Nursing Diagnoses (common)

  1. Acute Pain related to vaso-occlusion of microvasculature.

  2. Risk for Infection related to functional asplenia and immunocompromise.

  3. Ineffective Tissue Perfusion (peripheral or cerebral) related to sickled erythrocytes.

  4. Fatigue related to chronic anemia.

  5. Risk for Fluid Volume Deficit related to increased insensible losses and decreased intake.

  6. Knowledge Deficit regarding disease management, medications, and complication prevention.

  7. Ineffective Coping related to chronic disease burden and recurrent hospitalizations.

  8. Risk for Delayed Growth and Development (pediatrics) related to chronic illness and anemia.

  9. Risk for Compromised Family Coping related to caregiving demands and psychosocial stressors.

Goals/Expected Outcomes (examples)

  • Patient will report decreased pain to acceptable level (e.g., ≤3/10) within 1 hour of analgesic administration and maintain pain control.

  • Patient will remain free of infection during hospitalization; demonstrate understanding of infection prevention measures.

  • Tissue perfusion indicators (capillary refill, pulses, cognition, oxygen saturation) will remain stable or improve.

  • Patient will maintain adequate hydration (UOP appropriate for age; specific gravity within normal range).

  • Patient/caregiver will verbalize at least three self-care strategies and medication purposes before discharge.

  • Pediatric patient will demonstrate age-appropriate growth trajectory over follow-up period.

Nursing Interventions and Rationale

  1. Pain Management

    • Assess pain using validated scale regularly and with interventions. Rationale: objective measurement guides analgesic dosing and evaluates effectiveness.

    • Administer prescribed analgesics promptly, following multimodal pain control (opioids, NSAIDs, adjuvants). Rationale: vaso-occlusive pain requires rapid, adequate analgesia to prevent escalation and physiologic stress.

    • Use nonpharmacologic measures (heat application to painful areas, relaxation techniques, distraction, position changes). Rationale: adjuncts can reduce pain perception and opioid needs.

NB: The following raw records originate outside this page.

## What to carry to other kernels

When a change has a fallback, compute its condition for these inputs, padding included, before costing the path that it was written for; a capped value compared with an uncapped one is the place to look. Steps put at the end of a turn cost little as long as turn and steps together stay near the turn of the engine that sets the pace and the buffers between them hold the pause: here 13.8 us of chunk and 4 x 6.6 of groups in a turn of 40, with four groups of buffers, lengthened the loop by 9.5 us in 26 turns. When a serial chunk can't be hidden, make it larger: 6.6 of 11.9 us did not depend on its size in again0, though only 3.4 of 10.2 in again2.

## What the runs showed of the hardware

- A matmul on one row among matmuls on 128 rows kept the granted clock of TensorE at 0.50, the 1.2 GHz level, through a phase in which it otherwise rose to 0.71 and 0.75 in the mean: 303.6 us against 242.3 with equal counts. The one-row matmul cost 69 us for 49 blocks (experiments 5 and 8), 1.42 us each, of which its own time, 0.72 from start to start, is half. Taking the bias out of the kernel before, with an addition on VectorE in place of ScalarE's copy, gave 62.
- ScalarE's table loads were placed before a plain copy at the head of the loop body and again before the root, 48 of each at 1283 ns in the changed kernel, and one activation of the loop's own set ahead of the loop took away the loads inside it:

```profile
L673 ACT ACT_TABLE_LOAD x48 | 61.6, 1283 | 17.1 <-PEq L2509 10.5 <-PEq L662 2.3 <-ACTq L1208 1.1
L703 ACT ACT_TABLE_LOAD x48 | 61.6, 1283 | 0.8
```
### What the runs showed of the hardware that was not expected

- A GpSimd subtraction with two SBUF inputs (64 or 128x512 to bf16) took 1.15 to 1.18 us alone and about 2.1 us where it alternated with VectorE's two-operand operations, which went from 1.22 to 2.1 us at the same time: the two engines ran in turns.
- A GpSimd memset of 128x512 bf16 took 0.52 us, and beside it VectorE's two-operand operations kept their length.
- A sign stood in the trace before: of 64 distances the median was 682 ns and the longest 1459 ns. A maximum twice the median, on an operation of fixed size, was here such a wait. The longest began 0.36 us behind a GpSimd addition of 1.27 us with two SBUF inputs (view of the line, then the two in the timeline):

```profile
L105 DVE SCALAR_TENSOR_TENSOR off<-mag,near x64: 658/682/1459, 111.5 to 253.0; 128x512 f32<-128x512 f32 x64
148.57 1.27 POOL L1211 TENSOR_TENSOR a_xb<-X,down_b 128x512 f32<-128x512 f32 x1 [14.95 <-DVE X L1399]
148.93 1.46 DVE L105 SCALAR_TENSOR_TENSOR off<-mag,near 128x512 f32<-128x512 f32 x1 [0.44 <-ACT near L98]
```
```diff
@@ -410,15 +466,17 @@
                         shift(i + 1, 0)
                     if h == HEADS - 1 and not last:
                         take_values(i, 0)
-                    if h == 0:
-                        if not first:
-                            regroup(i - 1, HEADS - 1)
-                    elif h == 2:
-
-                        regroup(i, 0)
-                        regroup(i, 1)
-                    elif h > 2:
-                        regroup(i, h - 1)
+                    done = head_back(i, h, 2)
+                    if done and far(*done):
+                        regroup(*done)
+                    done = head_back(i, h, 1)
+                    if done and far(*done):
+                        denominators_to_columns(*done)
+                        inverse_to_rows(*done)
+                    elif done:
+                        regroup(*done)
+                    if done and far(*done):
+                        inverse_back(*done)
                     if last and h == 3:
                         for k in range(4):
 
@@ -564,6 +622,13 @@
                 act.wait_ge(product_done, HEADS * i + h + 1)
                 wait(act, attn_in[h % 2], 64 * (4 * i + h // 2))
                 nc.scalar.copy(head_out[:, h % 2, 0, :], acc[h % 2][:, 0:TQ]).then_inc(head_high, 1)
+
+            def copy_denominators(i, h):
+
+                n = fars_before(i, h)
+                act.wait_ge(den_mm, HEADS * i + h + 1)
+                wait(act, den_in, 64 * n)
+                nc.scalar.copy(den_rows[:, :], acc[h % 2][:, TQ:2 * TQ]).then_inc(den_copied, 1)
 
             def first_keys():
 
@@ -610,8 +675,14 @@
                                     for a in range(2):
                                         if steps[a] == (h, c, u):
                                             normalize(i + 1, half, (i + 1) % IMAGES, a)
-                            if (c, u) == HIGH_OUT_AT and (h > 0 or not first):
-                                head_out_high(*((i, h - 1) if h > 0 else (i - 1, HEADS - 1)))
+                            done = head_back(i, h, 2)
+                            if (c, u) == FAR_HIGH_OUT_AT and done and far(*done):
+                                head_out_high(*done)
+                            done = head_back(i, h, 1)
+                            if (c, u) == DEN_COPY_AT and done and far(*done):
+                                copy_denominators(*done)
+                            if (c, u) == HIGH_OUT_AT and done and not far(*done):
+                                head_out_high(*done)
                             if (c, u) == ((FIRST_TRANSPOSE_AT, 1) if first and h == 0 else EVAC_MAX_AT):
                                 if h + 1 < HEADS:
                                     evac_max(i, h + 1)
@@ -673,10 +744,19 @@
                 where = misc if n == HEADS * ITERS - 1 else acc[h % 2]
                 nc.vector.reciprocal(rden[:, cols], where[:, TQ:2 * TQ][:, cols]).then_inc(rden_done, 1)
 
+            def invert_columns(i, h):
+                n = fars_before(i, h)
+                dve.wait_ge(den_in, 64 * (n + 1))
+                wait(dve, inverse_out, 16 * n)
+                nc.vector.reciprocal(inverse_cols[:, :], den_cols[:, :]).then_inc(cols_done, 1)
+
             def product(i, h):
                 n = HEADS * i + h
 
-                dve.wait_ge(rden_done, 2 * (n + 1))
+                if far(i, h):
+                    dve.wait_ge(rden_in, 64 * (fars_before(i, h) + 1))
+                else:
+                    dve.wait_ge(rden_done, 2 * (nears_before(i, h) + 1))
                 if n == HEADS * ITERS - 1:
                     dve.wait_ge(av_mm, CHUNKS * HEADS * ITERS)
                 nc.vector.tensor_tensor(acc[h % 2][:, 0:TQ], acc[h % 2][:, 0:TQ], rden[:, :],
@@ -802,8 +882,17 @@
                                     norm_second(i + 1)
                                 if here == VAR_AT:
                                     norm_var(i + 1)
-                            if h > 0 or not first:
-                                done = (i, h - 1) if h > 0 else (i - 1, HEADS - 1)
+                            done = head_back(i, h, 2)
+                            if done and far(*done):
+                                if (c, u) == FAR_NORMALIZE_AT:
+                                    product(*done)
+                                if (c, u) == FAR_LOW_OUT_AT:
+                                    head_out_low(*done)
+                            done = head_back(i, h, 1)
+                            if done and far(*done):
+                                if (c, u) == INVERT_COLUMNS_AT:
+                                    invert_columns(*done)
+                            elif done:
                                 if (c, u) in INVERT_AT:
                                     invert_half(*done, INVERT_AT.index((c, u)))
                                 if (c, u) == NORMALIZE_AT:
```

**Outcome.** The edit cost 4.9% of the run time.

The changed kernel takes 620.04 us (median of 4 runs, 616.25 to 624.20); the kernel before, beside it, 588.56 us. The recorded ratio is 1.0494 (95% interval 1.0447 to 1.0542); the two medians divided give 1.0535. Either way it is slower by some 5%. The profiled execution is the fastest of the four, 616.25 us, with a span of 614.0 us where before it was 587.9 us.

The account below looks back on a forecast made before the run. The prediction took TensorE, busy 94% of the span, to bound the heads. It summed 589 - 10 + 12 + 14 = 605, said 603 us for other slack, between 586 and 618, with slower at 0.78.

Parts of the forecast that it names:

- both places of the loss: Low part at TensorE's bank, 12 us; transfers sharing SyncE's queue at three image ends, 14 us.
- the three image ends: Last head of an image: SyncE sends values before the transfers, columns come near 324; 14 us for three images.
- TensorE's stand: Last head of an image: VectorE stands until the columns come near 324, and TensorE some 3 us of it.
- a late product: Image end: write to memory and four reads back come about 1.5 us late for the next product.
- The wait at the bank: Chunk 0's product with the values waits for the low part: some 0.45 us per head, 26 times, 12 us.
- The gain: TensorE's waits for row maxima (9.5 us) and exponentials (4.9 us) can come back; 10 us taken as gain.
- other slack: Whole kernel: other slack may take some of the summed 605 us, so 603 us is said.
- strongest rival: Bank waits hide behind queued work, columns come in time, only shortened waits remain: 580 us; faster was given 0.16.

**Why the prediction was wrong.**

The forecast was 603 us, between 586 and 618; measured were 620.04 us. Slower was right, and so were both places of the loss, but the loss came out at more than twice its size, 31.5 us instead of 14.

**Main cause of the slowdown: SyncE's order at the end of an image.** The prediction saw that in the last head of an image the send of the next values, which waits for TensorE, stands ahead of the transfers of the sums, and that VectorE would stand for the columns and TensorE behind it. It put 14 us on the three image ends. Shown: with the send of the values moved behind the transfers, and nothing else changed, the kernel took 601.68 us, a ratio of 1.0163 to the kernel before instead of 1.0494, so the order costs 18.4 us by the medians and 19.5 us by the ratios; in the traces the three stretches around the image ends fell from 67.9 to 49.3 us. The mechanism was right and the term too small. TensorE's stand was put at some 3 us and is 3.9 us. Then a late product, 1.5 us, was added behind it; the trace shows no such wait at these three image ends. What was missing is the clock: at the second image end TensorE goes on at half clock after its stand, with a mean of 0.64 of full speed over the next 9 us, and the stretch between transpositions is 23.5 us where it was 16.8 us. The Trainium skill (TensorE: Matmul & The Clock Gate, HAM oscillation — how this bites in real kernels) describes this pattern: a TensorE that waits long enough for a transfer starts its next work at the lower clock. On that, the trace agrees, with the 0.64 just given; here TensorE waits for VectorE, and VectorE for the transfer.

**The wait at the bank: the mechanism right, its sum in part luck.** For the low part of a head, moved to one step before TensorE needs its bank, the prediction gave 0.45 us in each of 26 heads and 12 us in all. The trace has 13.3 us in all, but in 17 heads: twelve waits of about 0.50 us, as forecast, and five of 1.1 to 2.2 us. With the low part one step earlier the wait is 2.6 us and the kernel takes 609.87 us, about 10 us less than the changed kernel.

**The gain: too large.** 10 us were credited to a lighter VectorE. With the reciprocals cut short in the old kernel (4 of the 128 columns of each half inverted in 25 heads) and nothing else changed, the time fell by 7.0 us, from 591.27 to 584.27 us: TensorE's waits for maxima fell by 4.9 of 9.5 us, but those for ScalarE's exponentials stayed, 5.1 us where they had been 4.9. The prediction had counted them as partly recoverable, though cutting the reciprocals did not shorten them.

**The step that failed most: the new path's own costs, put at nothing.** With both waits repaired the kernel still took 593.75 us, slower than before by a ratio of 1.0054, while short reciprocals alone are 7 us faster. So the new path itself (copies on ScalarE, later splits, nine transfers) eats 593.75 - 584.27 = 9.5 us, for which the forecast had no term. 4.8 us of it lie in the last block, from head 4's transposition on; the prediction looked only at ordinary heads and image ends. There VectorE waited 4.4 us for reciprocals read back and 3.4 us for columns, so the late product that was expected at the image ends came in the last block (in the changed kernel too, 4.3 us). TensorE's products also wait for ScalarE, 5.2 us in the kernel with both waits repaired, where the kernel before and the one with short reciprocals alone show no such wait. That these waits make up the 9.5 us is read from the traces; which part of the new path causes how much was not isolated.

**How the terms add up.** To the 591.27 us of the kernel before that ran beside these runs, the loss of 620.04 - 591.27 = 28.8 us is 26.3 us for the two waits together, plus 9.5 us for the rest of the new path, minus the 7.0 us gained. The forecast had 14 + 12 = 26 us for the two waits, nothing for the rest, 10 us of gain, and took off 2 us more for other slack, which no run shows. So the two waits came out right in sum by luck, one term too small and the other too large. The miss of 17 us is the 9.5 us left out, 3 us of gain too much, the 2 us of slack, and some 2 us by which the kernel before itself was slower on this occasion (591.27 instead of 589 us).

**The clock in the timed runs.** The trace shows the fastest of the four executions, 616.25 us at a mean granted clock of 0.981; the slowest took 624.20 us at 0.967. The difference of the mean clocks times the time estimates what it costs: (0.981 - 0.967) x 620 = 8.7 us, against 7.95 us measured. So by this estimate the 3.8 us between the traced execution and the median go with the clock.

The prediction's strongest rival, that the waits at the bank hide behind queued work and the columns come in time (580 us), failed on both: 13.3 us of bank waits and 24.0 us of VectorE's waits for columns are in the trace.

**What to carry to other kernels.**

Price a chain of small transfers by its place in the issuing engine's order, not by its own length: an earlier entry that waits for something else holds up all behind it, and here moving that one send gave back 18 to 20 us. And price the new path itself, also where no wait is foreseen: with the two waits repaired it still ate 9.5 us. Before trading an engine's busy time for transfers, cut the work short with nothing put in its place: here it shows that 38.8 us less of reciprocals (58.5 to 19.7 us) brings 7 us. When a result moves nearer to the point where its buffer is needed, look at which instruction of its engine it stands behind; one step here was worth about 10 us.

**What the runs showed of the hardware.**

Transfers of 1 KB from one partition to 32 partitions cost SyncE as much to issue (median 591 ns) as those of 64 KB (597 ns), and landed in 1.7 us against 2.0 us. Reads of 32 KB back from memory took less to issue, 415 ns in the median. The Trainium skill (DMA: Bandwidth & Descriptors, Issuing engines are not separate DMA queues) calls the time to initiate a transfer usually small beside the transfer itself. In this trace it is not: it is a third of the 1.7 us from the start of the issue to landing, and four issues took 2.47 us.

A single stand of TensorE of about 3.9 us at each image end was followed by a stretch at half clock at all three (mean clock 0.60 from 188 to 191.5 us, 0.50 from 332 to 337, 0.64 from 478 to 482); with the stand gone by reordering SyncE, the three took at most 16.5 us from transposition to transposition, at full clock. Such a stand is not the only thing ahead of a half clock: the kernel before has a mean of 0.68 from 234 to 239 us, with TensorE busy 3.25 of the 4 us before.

    • Monitor for opioid side effects and implement bowel regimen to prevent constipation. Rationale: minimize adverse effects that impede recovery.

  2. Optimize Oxygenation and Tissue Perfusion

    • Provide supplemental oxygen if hypoxic; monitor SpO2 and respiratory status. Rationale: prevents further sickling by improving oxygen delivery.

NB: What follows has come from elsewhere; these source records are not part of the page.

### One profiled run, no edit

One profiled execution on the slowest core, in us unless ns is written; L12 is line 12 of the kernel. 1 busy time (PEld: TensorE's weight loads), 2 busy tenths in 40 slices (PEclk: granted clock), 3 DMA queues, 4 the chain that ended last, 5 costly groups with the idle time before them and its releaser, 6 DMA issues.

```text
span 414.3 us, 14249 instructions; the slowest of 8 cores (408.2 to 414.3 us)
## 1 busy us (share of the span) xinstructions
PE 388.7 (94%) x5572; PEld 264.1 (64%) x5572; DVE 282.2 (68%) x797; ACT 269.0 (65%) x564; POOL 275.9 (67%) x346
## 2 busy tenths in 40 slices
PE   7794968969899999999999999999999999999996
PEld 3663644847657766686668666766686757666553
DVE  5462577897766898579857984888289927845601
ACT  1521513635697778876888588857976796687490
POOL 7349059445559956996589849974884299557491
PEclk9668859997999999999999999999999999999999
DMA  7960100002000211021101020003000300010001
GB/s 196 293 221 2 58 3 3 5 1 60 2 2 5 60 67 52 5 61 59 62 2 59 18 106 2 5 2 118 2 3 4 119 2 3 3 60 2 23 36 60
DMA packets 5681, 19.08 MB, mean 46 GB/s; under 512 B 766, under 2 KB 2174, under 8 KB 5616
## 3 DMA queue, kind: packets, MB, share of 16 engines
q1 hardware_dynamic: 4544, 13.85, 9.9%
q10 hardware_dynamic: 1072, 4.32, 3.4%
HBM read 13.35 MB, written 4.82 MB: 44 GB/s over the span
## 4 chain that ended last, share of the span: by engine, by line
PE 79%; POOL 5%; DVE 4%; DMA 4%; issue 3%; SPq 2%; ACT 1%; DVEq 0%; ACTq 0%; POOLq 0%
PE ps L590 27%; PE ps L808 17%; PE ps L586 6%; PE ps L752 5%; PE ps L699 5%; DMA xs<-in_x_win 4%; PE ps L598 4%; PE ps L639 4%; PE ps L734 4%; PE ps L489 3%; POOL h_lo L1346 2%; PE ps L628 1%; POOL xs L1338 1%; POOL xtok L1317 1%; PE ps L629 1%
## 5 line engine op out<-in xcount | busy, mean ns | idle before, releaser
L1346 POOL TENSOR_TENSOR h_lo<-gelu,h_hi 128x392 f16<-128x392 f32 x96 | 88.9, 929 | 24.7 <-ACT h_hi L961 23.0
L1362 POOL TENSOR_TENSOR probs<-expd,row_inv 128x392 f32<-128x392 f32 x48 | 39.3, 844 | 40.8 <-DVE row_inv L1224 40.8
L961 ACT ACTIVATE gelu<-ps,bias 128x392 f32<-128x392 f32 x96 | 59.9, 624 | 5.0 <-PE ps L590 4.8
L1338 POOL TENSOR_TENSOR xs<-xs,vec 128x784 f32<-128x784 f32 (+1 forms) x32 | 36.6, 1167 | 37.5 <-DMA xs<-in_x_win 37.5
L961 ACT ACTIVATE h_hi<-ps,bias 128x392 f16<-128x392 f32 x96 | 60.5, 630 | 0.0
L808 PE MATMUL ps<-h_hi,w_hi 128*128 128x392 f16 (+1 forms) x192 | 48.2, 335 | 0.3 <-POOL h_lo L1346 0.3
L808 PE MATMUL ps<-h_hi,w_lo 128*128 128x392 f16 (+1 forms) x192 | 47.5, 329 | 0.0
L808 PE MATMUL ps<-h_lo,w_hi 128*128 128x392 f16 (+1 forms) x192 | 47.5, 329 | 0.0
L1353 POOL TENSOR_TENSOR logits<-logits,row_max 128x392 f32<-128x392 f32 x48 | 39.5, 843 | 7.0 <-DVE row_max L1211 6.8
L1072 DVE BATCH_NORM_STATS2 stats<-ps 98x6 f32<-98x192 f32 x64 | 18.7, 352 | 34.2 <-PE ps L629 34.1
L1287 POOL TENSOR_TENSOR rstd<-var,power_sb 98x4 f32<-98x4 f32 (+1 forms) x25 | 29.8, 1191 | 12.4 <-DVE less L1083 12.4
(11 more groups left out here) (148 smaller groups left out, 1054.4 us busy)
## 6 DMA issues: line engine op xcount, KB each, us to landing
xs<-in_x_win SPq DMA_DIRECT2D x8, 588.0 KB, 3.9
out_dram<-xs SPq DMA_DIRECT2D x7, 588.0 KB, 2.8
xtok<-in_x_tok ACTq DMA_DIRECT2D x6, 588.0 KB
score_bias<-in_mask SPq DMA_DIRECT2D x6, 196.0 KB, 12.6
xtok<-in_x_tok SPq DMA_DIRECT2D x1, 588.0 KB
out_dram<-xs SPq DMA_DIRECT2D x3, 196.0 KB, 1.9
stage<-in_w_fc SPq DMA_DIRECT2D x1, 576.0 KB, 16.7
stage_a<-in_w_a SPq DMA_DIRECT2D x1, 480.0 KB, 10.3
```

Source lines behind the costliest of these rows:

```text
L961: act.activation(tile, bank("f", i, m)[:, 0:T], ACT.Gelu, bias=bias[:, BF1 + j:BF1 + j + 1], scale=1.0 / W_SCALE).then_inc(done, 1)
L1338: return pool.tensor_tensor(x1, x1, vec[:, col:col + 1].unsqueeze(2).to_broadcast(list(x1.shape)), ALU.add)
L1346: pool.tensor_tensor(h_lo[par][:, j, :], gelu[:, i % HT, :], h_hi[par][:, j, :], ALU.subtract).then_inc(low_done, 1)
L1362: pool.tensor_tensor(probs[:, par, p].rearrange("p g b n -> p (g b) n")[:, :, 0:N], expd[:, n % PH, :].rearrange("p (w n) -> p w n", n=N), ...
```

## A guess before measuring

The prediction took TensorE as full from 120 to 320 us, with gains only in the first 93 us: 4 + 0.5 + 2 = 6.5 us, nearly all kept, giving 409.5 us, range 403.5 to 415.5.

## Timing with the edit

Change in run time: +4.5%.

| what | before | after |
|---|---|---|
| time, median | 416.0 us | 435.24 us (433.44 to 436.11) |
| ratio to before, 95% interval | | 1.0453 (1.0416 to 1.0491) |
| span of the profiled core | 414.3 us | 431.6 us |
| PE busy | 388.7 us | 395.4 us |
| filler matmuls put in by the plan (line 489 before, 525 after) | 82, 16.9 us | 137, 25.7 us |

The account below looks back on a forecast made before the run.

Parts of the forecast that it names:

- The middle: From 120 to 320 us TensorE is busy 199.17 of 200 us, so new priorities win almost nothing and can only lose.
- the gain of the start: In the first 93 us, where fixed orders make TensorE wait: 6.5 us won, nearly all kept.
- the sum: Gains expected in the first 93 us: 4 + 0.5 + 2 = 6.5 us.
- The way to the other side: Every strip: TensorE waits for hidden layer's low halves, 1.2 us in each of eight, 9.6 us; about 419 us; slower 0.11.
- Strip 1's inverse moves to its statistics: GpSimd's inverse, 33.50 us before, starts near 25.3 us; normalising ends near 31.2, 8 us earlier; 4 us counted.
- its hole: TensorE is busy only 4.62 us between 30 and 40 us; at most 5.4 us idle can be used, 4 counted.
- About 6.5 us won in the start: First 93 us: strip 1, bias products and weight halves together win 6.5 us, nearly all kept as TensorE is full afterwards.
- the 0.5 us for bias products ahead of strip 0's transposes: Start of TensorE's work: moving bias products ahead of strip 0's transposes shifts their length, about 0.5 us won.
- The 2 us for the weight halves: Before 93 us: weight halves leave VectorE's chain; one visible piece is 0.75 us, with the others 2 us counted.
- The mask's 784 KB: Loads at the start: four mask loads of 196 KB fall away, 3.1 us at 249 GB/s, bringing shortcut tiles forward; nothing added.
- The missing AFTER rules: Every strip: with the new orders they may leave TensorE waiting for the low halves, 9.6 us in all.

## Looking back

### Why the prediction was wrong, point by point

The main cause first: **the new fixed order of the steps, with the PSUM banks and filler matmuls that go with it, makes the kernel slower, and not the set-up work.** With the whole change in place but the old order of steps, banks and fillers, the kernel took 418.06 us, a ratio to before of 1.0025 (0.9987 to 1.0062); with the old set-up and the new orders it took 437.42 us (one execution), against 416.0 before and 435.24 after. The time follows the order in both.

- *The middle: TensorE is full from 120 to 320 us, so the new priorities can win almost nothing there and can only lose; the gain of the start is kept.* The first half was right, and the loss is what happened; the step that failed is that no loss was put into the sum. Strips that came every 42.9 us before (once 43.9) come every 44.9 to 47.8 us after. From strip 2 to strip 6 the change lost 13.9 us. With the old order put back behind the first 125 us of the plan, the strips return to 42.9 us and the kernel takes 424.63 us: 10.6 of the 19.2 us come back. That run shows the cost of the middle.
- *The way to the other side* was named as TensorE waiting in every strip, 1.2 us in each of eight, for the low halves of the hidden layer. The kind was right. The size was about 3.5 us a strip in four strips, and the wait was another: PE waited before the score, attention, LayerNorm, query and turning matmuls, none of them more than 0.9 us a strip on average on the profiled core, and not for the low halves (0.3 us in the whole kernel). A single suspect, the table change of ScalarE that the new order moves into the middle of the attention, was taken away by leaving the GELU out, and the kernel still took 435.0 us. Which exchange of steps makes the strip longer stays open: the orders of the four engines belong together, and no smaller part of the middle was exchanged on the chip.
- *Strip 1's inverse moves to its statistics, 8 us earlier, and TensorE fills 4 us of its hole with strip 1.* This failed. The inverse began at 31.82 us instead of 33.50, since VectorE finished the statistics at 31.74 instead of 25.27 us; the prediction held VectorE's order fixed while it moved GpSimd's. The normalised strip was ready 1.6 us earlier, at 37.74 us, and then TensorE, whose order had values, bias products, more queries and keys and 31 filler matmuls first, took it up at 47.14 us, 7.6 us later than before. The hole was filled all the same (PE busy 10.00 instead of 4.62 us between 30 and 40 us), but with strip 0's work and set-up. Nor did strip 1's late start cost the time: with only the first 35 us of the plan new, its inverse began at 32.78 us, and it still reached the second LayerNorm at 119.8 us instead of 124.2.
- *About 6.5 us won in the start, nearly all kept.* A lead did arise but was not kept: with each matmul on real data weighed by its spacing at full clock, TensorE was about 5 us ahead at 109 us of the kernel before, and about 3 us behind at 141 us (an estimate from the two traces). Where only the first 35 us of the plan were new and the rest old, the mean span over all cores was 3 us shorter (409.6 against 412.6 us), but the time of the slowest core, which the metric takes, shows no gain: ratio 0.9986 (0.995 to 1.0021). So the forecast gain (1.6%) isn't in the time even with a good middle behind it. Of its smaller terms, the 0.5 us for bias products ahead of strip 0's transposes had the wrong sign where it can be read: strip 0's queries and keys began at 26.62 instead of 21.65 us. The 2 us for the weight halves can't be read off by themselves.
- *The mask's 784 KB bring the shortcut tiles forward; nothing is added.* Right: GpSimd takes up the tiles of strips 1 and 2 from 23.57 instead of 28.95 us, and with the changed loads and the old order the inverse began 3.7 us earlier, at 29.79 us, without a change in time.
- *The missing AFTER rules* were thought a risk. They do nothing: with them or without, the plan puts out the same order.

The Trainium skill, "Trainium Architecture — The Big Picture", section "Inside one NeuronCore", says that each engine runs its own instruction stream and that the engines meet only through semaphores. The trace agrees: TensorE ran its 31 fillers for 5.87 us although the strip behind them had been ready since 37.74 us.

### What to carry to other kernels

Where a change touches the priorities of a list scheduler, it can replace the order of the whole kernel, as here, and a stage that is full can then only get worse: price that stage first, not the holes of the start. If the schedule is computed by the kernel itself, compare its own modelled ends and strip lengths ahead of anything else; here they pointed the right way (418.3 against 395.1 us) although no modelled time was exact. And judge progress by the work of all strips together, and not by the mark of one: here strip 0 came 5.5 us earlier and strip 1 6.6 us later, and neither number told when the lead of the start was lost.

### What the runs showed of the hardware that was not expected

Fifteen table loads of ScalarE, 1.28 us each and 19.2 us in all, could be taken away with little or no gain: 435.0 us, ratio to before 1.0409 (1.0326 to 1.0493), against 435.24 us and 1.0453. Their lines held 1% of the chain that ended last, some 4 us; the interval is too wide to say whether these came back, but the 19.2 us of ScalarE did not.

    • Monitor neuro status frequently for signs of stroke (sudden weakness, speech changes). Rationale: early detection allows prompt intervention.

    • Avoid extreme temperature changes and hypoxia; provide warming blankets if cold. Rationale: cold and hypoxia promote sickling.

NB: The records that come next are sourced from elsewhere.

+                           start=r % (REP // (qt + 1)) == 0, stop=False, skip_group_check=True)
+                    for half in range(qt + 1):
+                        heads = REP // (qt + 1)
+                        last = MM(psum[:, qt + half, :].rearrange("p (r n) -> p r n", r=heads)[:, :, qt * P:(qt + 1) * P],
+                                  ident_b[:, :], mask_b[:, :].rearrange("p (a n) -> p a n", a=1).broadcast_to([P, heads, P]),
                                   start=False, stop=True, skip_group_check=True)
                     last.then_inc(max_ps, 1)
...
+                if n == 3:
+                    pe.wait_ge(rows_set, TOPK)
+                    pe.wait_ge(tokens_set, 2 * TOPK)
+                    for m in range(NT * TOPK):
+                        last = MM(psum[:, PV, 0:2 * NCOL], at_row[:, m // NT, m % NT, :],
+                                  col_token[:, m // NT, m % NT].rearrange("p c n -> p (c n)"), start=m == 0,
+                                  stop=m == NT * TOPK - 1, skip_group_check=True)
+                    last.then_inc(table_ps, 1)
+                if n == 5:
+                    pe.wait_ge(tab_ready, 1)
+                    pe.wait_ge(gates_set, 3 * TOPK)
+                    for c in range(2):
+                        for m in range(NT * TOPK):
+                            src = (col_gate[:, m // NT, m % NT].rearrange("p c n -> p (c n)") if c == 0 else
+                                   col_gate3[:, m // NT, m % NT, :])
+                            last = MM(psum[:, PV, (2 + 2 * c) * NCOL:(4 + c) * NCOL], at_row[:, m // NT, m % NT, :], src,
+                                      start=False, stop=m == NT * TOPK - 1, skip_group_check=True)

  3. Hydration and Hemodynamic Support

    • Initiate and maintain IV fluids as prescribed; encourage oral fluids as tolerated. Rationale: hydration reduces blood viscosity and helps resolve vaso-occlusion.

    • Monitor intake and output, daily weights, and electrolytes. Rationale: detect fluid imbalances and guide therapy.

  4. Infection Prevention and Management

    • Perform thorough assessment for infection; obtain cultures and start antibiotics promptly for fever. Rationale: febrile illness in SCD can rapidly progress; early antibiotics reduce morbidity.

    • Ensure immunizations are up to date and provide patient education on pneumococcal, meningococcal, and influenza vaccines. Rationale: splenic dysfunction increases susceptibility to encapsulated organisms.

    • Teach and reinforce hand hygiene and wound care as applicable. Rationale: decrease infection risk.

  5. Manage Anemia and Transfusion Needs

    • Monitor hemoglobin and reticulocyte count; prepare for transfusion when indicated. Rationale: transfusion may be necessary for acute chest syndrome, severe anemia, or stroke prevention.

    • Screen and document transfusion reactions; follow transfusion protocols (type, crossmatch).